6. Measuring system according to claim 5, wherein the measuring system further comprises a filter (8), with which the test signal from the useful signal line (7) out is filterable.

A measuring system according to any one of the preceding claims, wherein the test signal is a voltage level.

8. Circuit breaker, which comprises a measuring system according to one of claims 1 to 7.

9. A method for determining a thermal state of a coil (1) of a measuring system, wherein the measuring system for measuring a current flowing through a conductor (9) preferably comprises a circuit breaker:

a coil (1) surrounding the conductor (9),

one of the coil (1) downstream of the measuring resistor (3), one of the coil (1) upstream of the signal generator (2), via which a on the coil (1) flowing test signal is ^¬ fedis,

a processing unit (5),

with the following steps:

Feeding a test signal, which first flows through the coil (1) and then via the measuring resistor (3), through the signal transmitter (2),

Determining the measuring resistor voltage caused by the test signal by the measuring means (4) and,

Determining the thermal state of the coil (1) on the basis of the test signal caused by the measuring resistor ^¬ voltage by the processing unit (5).

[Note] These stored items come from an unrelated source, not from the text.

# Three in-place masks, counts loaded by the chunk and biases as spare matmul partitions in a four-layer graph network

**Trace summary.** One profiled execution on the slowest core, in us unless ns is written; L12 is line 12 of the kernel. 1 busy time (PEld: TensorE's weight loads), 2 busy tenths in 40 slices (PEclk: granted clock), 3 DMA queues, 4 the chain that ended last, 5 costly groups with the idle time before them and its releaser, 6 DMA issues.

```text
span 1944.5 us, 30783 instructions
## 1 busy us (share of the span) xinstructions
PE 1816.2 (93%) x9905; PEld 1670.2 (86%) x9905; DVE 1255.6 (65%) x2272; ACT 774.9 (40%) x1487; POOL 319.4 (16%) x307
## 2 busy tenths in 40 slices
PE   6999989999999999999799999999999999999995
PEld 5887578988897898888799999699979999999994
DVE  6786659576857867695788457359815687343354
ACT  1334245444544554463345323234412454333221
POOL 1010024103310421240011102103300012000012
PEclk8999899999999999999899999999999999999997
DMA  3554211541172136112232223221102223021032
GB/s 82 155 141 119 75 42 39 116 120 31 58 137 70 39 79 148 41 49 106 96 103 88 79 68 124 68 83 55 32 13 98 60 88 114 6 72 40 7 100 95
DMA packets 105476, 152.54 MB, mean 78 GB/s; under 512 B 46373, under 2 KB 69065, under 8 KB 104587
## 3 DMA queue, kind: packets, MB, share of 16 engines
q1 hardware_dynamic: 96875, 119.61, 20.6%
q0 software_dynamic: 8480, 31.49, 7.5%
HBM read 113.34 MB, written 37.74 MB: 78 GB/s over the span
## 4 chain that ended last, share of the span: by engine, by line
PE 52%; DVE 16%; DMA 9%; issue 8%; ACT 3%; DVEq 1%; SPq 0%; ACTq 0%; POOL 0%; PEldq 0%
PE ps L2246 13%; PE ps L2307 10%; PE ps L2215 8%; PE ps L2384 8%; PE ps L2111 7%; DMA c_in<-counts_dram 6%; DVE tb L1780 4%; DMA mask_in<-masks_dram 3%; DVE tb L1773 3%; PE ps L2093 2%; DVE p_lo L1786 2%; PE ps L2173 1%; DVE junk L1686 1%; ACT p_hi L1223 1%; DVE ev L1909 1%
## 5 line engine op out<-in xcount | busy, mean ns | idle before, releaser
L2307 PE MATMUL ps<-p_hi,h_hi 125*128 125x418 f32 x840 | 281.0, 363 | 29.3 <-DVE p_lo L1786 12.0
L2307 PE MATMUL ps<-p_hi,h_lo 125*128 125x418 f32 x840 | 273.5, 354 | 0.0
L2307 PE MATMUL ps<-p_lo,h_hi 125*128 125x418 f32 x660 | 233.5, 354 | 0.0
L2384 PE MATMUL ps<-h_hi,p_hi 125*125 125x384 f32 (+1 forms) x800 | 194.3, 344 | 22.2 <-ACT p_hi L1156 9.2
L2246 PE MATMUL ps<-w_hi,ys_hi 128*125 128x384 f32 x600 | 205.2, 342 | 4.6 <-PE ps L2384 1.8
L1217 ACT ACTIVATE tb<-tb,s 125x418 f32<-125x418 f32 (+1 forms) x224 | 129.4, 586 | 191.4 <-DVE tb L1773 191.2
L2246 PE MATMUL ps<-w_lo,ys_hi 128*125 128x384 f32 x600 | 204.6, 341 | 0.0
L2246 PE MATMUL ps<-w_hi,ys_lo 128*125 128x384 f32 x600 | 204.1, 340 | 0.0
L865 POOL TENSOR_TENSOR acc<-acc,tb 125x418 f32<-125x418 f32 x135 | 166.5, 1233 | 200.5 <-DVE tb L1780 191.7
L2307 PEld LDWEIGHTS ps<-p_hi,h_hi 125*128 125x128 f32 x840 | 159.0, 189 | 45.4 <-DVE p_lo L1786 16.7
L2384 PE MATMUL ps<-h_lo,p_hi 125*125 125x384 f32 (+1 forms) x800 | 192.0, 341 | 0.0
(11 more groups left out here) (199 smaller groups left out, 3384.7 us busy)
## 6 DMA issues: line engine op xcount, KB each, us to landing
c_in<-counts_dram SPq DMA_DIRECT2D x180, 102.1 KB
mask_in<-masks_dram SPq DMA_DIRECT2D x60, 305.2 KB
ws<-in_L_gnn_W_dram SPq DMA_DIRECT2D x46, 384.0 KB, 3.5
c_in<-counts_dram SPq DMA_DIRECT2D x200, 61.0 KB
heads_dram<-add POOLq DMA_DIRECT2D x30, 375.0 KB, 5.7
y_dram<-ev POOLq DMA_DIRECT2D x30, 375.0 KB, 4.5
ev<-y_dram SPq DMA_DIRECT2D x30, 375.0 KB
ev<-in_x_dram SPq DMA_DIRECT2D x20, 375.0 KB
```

10. The method of claim 9, wherein the processing unit (5) first determines the internal resistance of the coil (1) and based on the determined internal resistance of the coil (1) a conclusion on the thermal state of the coil (1) he follows ^¬ .

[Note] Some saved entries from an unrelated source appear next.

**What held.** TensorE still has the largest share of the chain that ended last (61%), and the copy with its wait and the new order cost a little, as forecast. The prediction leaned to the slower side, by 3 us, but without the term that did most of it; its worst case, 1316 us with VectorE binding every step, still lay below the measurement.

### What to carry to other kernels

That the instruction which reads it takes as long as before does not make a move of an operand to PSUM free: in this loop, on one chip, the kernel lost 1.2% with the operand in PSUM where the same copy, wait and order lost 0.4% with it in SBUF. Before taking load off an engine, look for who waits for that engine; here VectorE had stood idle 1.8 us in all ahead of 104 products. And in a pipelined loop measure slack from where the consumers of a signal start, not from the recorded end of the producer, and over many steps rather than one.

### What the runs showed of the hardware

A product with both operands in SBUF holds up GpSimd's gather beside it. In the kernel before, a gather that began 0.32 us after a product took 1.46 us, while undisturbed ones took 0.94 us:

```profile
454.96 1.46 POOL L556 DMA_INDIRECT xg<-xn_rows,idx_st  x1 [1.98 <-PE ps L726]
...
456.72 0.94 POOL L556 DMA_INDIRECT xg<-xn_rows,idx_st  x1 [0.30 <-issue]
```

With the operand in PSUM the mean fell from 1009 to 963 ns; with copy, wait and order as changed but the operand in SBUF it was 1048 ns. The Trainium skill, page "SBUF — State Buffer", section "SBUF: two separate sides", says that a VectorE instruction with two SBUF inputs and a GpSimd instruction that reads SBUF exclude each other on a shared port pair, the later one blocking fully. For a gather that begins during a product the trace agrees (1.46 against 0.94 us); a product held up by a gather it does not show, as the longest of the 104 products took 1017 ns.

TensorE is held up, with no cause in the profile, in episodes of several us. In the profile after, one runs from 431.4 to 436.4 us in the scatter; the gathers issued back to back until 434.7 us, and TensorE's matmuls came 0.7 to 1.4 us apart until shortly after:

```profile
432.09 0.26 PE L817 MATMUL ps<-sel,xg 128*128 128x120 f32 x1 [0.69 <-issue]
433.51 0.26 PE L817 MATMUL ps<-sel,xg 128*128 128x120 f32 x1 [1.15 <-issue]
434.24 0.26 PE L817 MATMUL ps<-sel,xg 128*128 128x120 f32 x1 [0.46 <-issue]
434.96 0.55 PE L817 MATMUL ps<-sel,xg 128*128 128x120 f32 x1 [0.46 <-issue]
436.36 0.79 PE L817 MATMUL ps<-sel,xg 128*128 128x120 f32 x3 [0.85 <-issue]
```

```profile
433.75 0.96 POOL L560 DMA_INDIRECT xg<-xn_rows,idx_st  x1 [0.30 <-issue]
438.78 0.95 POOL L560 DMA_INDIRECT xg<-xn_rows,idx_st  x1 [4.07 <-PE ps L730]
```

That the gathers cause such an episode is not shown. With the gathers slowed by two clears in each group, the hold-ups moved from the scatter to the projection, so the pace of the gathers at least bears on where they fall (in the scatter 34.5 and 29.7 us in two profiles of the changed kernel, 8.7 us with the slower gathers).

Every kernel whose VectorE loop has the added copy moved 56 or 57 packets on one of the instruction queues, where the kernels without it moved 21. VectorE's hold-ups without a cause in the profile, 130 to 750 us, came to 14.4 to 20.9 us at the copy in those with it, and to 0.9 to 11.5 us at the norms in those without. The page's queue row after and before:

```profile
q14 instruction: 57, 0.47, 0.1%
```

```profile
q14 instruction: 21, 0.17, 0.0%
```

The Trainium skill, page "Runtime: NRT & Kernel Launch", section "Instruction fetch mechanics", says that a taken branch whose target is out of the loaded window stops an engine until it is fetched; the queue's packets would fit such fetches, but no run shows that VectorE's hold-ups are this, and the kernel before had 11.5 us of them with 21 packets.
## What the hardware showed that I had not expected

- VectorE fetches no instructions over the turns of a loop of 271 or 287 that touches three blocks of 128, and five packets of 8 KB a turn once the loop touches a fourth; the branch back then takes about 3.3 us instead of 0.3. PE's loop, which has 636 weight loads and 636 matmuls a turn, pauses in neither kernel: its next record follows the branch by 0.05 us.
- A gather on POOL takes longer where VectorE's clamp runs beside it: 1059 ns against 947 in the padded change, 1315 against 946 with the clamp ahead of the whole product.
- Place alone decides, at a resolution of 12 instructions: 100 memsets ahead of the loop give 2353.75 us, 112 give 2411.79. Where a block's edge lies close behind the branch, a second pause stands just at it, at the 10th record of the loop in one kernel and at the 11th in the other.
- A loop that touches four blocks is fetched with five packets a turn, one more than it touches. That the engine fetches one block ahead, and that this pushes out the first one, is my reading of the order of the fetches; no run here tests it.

11. The method according to any one of claims 9 to 10, wherein in the processing unit (5) defines at least one reference value after ^¬, wherein the processing unit (5) by a Ver ^¬ equal to the determined measurement resistor voltage or a signal derived from the determined measurement resistor voltage value with the Reference value determines the thermal state of the coil (1).

12. The method according to any one of claims 9 to 11, wherein if the thermal state of the coil (1) exceeds a preferably a ^¬ settable limit, a warning signal is output.

13. The method according to any one of claims 9 to 12, wherein the test signal is fed to one of the coil (1) powered Nutzsignalleitung (7) a secondary side of the power ^{scarf ¬} ters, wherein the measuring system further comprises a Fil ^¬ ter (8) with which the test signal from the Nutzsig ^¬ nalleitung (7) is filtered out.

14. The method according to any one of claims 9 to 13, wherein the feeding of the test signal during an inactive state of the conductor (9).